━━━ EXTRACTED DATA

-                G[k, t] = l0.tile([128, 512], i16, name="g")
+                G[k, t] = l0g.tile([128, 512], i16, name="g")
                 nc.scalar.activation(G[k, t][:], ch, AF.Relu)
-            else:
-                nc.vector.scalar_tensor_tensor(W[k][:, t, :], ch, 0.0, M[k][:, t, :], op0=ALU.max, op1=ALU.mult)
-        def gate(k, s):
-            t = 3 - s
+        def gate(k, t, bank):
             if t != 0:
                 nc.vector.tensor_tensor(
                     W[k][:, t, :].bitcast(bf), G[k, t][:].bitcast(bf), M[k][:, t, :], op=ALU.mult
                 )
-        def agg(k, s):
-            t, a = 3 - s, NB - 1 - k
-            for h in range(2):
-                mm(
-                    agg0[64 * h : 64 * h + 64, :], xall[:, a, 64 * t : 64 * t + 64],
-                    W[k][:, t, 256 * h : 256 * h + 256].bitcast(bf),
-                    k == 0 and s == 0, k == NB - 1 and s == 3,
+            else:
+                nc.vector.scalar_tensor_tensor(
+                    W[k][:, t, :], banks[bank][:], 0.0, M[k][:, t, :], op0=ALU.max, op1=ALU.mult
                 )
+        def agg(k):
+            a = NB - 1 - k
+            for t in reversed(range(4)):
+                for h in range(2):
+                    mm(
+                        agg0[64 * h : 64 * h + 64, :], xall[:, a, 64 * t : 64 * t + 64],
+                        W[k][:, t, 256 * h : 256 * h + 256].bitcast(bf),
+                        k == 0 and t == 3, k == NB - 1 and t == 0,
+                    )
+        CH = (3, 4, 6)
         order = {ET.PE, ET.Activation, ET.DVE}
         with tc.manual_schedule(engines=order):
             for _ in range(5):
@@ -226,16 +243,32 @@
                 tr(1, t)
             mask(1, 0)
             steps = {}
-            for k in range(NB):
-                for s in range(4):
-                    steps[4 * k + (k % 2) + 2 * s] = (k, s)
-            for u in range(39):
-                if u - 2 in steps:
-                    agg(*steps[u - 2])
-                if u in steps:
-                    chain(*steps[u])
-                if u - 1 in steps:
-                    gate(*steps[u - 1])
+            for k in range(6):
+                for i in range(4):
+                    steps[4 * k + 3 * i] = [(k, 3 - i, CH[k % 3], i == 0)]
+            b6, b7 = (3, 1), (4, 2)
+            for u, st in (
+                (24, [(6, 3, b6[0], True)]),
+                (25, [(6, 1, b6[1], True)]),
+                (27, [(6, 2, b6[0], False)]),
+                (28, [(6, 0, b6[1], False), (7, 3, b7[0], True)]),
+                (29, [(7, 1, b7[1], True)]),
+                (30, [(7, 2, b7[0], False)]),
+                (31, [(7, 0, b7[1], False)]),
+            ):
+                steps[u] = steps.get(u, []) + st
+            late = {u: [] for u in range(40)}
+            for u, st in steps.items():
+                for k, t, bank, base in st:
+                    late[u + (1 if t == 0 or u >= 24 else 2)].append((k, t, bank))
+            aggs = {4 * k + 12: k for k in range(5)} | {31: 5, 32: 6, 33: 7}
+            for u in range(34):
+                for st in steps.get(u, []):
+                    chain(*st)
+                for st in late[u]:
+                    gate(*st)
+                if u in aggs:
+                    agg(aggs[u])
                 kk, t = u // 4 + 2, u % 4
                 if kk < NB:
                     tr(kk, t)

━━━━━━

DESCRIPTION OF THE TASK =>
Looking at the records above, return exactly the lines from the line with "2)].append((k, t, bank))" to the line with "kk, t = u // 4 + 2, u % 4", both ends included.

REPLY TO THE EXERCISE =>
+                    late[u + (1 if t == 0 or u >= 24 else 2)].append((k, t, bank))
+            aggs = {4 * k + 12: k for k in range(5)} | {31: 5, 32: 6, 33: 7}
+            for u in range(34):
+                for st in steps.get(u, []):
+                    chain(*st)
+                for st in late[u]:
+                    gate(*st)
+                if u in aggs:
+                    agg(aggs[u])
                 kk, t = u // 4 + 2, u % 4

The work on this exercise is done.